» Instructions for the task: Copy, from the data below, every line that has "bias" in it.
== == ==
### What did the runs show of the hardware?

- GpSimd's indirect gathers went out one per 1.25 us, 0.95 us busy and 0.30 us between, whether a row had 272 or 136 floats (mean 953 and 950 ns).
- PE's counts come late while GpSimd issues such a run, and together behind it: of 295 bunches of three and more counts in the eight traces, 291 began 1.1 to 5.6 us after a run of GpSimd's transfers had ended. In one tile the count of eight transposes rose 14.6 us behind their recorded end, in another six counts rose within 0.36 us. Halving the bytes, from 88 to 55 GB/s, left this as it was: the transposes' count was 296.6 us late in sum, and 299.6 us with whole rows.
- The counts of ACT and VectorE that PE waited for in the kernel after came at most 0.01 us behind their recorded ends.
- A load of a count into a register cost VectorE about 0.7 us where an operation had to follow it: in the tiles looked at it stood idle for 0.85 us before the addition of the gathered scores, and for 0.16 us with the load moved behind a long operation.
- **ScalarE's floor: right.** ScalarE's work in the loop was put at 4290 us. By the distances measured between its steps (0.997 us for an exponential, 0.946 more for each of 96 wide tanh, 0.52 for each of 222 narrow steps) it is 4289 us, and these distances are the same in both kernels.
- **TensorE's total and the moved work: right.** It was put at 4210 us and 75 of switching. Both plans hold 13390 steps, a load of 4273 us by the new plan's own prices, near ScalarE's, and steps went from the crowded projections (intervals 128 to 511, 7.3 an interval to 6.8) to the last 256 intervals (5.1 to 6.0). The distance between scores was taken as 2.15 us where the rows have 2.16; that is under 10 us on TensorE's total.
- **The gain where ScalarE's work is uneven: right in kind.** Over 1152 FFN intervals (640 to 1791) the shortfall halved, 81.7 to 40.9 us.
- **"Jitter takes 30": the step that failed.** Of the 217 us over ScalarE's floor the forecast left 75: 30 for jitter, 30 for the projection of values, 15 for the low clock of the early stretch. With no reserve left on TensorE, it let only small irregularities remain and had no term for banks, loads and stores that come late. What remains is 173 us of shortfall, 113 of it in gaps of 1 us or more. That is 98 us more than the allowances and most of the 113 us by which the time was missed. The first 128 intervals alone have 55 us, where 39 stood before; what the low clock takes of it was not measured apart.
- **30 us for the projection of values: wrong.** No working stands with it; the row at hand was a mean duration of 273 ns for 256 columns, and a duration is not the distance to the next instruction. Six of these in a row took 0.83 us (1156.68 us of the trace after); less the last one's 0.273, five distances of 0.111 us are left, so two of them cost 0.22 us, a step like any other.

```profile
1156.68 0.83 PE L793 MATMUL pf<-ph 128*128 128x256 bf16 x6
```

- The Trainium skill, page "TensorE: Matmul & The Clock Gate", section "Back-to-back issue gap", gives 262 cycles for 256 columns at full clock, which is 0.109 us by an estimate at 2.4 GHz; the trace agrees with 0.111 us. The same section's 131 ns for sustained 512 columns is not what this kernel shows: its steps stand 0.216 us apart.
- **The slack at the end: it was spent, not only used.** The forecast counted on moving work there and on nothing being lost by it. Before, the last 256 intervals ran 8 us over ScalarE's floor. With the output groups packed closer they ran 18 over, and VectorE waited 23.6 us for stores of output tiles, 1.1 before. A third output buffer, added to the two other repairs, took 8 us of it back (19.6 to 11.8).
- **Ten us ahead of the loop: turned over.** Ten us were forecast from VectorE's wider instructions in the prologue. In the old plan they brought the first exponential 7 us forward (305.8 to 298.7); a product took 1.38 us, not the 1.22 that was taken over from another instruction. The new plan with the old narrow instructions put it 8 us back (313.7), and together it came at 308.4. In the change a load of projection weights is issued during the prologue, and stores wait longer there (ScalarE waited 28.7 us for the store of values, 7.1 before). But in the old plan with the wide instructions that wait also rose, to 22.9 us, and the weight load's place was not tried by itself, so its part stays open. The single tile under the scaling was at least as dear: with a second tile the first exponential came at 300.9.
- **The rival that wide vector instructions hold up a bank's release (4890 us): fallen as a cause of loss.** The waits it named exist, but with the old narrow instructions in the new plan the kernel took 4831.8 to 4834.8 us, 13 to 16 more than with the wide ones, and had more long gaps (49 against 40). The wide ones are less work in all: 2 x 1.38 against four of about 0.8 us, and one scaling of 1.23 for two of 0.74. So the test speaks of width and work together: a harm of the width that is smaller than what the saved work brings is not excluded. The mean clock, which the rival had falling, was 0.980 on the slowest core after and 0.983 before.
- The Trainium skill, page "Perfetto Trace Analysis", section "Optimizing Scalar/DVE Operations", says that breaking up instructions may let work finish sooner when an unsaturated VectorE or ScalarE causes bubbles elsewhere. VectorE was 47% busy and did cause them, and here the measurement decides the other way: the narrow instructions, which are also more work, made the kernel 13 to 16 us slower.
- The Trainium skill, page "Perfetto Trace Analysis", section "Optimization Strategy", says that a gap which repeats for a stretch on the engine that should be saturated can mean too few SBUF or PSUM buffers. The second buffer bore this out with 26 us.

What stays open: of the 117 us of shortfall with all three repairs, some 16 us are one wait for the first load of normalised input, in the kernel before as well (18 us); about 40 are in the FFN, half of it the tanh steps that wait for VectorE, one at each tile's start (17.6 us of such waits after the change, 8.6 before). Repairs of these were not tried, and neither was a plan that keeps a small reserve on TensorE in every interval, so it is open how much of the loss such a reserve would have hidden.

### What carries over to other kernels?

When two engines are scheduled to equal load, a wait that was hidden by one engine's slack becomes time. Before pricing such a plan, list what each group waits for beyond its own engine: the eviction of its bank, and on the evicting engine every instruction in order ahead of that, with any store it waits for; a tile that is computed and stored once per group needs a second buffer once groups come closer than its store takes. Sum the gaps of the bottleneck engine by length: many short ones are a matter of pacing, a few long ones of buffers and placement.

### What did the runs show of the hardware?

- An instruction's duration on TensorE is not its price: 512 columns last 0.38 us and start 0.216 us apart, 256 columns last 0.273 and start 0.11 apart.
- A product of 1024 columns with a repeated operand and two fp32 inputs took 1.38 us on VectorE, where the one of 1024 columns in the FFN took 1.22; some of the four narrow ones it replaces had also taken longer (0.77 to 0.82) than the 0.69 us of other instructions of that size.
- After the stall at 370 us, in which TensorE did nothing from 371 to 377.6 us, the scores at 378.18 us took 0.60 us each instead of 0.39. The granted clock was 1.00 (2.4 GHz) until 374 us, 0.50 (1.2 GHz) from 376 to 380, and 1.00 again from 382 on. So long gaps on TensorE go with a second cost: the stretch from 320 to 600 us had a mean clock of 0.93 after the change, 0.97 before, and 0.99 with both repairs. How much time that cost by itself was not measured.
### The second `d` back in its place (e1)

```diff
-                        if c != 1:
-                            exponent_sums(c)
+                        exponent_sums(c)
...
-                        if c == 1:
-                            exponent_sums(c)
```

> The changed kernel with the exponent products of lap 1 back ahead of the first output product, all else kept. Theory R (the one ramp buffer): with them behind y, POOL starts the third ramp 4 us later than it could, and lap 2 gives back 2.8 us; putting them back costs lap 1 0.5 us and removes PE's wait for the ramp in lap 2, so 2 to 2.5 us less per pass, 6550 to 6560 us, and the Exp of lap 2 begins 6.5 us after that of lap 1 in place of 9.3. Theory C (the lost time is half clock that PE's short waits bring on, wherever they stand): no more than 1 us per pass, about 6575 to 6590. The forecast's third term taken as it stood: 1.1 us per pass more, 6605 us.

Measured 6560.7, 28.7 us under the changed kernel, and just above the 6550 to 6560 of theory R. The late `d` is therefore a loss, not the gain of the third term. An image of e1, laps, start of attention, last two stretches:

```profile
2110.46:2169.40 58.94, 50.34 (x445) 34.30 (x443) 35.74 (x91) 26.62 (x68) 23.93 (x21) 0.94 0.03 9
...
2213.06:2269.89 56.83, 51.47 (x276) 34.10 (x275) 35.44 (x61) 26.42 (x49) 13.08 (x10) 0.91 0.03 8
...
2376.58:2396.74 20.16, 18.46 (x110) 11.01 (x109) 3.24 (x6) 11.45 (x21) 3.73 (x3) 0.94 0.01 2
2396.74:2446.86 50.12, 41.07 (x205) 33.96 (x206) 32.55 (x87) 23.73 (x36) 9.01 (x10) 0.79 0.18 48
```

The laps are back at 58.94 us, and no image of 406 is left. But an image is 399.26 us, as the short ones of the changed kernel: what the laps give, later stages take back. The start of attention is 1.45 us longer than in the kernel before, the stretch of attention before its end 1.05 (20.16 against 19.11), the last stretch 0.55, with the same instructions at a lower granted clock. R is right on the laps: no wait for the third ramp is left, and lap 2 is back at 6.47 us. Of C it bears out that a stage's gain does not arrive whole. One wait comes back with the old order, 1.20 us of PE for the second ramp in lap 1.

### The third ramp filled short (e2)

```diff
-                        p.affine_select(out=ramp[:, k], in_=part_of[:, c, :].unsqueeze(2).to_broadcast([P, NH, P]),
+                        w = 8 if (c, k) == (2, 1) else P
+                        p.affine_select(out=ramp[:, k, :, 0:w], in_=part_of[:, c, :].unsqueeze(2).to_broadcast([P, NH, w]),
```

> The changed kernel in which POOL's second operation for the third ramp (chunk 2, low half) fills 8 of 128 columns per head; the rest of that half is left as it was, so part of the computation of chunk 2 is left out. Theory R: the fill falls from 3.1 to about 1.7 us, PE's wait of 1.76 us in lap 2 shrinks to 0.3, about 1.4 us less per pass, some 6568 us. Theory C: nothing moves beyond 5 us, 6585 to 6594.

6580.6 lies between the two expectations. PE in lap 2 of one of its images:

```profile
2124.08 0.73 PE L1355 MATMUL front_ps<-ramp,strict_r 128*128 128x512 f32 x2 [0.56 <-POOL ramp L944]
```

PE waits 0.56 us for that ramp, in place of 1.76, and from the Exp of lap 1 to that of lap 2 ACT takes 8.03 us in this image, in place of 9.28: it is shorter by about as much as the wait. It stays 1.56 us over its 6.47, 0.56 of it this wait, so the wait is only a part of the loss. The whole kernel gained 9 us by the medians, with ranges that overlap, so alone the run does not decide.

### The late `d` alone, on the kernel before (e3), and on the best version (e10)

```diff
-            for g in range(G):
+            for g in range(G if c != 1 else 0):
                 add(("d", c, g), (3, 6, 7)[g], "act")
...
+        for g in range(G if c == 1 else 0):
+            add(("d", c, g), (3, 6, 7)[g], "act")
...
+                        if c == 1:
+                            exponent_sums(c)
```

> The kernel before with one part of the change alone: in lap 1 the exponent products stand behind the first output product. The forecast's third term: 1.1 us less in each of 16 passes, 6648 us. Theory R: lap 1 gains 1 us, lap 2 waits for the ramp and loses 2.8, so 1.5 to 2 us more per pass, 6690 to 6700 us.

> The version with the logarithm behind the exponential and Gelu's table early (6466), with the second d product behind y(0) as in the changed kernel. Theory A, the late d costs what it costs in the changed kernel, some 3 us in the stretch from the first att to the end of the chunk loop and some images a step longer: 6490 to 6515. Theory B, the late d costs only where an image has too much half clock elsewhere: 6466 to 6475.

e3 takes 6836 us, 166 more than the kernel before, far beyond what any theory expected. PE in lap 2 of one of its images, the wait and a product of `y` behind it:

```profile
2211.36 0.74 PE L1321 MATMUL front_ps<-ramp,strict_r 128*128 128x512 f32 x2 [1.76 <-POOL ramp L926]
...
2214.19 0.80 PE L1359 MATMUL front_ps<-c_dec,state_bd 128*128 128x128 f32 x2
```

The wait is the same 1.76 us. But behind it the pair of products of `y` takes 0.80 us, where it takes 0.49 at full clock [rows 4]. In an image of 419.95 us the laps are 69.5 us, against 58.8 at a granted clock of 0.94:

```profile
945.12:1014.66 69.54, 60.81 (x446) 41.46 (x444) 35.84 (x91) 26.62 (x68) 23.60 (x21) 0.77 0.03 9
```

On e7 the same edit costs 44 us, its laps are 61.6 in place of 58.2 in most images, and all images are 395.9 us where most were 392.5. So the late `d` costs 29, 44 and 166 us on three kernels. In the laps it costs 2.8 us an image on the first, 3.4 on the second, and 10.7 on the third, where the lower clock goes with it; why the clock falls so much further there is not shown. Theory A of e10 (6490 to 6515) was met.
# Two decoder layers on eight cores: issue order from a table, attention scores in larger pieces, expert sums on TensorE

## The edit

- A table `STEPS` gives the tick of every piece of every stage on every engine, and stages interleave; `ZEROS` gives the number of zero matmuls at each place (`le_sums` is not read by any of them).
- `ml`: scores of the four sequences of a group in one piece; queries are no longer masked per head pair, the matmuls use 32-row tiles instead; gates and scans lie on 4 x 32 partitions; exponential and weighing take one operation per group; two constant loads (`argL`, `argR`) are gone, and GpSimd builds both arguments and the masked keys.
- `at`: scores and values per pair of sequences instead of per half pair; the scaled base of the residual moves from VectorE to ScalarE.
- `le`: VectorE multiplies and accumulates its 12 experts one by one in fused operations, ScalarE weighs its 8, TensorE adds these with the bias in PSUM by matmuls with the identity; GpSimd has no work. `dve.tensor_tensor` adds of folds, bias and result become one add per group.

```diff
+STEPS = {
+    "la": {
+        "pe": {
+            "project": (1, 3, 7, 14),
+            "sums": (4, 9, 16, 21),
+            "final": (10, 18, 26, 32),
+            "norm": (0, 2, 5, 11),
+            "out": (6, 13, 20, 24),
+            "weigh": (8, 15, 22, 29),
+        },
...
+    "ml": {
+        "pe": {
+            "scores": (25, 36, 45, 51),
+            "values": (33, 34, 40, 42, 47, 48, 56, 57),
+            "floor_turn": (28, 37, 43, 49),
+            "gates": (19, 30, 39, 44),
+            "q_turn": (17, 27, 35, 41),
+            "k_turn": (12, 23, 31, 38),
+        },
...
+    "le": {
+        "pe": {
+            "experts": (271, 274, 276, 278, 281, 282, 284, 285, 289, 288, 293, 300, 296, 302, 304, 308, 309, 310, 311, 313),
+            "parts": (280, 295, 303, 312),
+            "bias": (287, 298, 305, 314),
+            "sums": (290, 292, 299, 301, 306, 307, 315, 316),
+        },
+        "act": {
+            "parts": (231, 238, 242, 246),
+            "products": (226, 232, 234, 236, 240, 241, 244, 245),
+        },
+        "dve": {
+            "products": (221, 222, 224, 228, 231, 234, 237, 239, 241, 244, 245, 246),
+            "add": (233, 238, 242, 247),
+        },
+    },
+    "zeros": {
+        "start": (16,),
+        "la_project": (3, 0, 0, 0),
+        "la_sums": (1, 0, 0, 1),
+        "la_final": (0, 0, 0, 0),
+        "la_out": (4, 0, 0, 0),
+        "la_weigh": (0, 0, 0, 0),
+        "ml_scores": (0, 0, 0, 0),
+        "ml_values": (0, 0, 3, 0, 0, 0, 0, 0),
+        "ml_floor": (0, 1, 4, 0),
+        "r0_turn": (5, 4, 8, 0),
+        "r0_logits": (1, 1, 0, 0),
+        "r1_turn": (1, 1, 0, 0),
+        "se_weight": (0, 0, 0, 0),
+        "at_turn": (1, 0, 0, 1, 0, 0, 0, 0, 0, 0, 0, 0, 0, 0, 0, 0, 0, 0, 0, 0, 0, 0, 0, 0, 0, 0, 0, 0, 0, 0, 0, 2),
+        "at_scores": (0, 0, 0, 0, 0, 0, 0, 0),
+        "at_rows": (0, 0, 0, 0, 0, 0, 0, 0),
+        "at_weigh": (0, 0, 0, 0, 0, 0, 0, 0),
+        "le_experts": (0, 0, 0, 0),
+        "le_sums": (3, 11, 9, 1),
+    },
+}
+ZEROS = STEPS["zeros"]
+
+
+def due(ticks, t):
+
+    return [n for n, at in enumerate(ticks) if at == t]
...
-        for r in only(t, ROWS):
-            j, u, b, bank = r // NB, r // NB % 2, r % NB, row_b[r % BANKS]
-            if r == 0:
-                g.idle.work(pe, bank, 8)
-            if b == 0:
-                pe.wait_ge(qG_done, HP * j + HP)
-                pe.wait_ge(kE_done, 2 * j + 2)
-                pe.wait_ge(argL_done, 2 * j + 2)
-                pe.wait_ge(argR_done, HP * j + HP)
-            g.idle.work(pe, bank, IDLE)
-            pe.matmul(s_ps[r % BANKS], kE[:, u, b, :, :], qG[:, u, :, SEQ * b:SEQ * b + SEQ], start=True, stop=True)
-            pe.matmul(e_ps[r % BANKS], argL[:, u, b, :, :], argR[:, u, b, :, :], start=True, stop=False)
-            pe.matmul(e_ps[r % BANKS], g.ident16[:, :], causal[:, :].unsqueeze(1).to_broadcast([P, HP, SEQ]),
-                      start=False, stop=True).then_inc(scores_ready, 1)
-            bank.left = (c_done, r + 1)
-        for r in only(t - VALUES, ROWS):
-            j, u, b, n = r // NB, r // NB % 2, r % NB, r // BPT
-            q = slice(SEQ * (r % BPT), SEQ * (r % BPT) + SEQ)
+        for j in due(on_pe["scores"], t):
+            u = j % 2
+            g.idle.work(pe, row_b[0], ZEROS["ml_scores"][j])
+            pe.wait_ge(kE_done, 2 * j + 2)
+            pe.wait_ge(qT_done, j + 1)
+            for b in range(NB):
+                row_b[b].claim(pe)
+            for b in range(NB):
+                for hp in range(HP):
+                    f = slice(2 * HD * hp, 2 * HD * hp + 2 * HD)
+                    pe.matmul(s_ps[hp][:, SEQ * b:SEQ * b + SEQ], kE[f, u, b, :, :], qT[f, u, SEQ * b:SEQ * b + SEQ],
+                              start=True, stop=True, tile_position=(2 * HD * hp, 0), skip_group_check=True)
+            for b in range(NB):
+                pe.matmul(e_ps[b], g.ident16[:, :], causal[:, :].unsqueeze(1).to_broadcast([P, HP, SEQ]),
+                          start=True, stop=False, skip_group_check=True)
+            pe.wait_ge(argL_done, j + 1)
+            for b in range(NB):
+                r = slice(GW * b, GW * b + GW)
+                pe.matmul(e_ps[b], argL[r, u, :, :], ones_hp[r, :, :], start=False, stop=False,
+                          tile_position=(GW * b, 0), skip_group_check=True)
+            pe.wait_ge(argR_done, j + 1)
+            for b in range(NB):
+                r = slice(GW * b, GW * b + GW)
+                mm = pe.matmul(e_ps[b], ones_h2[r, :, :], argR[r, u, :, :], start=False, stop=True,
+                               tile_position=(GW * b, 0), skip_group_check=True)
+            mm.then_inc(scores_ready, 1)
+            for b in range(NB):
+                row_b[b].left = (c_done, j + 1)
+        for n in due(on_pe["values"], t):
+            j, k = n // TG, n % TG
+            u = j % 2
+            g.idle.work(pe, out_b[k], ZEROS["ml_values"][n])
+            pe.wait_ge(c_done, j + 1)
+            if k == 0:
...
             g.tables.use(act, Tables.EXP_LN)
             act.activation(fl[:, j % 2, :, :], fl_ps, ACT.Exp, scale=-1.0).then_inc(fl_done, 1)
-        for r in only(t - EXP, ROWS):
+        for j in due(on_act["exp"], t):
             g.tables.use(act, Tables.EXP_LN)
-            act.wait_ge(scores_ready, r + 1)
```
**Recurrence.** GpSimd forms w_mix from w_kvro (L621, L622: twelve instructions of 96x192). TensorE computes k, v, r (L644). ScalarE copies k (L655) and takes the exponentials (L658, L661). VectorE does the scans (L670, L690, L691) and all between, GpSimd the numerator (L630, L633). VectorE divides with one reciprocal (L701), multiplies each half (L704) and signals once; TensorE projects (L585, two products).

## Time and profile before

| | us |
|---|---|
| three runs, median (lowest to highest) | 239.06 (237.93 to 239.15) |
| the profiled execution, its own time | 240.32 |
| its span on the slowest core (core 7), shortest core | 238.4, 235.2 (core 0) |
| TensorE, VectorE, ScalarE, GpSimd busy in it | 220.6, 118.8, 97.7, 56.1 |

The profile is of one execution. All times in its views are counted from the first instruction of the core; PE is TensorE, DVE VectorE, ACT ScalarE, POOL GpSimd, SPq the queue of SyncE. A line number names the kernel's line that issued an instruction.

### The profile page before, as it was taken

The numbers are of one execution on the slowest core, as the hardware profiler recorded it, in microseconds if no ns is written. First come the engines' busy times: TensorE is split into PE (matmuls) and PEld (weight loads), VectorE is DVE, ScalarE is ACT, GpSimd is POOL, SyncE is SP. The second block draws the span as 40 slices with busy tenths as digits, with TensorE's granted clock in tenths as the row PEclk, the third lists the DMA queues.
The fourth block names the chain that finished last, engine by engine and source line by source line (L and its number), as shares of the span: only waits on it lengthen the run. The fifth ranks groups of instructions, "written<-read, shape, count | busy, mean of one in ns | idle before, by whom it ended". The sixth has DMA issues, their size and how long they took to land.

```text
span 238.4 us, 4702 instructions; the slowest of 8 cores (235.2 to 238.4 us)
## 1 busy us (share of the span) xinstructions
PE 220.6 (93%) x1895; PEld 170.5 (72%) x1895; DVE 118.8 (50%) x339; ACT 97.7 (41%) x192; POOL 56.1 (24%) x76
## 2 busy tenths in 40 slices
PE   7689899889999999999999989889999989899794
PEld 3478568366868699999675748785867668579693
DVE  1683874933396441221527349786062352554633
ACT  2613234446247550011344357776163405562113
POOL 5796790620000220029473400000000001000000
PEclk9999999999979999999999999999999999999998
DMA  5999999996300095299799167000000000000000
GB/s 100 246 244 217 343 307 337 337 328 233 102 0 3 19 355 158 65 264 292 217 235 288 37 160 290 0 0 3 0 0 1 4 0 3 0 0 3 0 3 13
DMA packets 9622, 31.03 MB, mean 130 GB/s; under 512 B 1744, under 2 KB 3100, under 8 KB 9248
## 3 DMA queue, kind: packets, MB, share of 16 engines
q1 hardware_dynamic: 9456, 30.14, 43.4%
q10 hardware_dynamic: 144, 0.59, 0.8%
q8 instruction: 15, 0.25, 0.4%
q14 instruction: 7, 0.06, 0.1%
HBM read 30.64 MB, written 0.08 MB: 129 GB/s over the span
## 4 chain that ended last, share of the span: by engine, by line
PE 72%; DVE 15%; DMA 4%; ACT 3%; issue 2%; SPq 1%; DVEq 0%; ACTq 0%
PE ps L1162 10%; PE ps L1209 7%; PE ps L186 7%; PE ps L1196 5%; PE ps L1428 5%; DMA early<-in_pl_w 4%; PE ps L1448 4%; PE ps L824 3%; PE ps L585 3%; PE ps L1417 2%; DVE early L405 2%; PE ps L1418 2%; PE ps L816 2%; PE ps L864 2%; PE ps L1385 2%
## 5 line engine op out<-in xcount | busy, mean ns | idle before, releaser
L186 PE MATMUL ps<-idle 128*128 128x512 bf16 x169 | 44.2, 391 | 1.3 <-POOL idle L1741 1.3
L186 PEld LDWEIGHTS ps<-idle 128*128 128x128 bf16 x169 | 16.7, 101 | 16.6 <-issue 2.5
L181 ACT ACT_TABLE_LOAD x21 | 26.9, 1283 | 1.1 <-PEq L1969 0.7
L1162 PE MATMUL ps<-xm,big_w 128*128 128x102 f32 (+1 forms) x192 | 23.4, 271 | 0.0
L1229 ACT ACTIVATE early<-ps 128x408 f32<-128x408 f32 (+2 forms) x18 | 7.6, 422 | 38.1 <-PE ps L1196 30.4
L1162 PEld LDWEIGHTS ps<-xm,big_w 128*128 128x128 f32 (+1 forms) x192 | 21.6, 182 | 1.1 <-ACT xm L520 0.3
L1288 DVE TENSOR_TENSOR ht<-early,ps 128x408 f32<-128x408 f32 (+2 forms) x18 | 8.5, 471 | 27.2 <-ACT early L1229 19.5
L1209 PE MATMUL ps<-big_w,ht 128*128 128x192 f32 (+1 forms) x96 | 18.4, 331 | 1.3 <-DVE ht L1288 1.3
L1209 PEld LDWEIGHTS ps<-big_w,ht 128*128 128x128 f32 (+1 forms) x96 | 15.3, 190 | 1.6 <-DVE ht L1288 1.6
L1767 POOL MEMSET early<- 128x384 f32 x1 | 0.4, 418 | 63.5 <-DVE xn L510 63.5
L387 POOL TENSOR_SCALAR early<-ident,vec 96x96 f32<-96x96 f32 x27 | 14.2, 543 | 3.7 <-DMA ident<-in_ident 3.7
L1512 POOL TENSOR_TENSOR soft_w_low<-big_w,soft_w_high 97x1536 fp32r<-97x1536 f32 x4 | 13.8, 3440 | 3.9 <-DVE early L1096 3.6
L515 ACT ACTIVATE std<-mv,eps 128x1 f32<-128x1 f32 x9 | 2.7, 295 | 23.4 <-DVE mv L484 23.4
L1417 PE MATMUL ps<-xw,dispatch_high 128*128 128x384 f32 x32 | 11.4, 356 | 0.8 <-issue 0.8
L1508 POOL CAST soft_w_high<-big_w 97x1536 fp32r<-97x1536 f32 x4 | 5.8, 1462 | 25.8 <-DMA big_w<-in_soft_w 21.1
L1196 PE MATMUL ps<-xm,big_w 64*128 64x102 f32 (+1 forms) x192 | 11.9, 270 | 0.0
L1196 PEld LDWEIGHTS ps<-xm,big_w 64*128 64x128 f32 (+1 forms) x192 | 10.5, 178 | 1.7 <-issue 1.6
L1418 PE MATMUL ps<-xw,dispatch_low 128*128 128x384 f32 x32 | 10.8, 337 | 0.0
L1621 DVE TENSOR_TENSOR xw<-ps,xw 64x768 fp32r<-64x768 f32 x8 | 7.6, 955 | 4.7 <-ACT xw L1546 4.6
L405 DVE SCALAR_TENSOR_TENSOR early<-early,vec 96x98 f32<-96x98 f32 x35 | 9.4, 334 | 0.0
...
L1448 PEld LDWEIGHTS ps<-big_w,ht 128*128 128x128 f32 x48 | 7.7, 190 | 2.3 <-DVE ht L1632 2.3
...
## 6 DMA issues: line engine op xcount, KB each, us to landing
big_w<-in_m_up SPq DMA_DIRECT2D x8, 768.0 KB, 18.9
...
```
== == ==
» Exercise result:
- `le`: VectorE multiplies and accumulates its 12 experts one by one in fused operations, ScalarE weighs its 8, TensorE adds these with the bias in PSUM by matmuls with the identity; GpSimd has no work. `dve.tensor_tensor` adds of folds, bias and result become one add per group.
+            "bias": (287, 298, 305, 314),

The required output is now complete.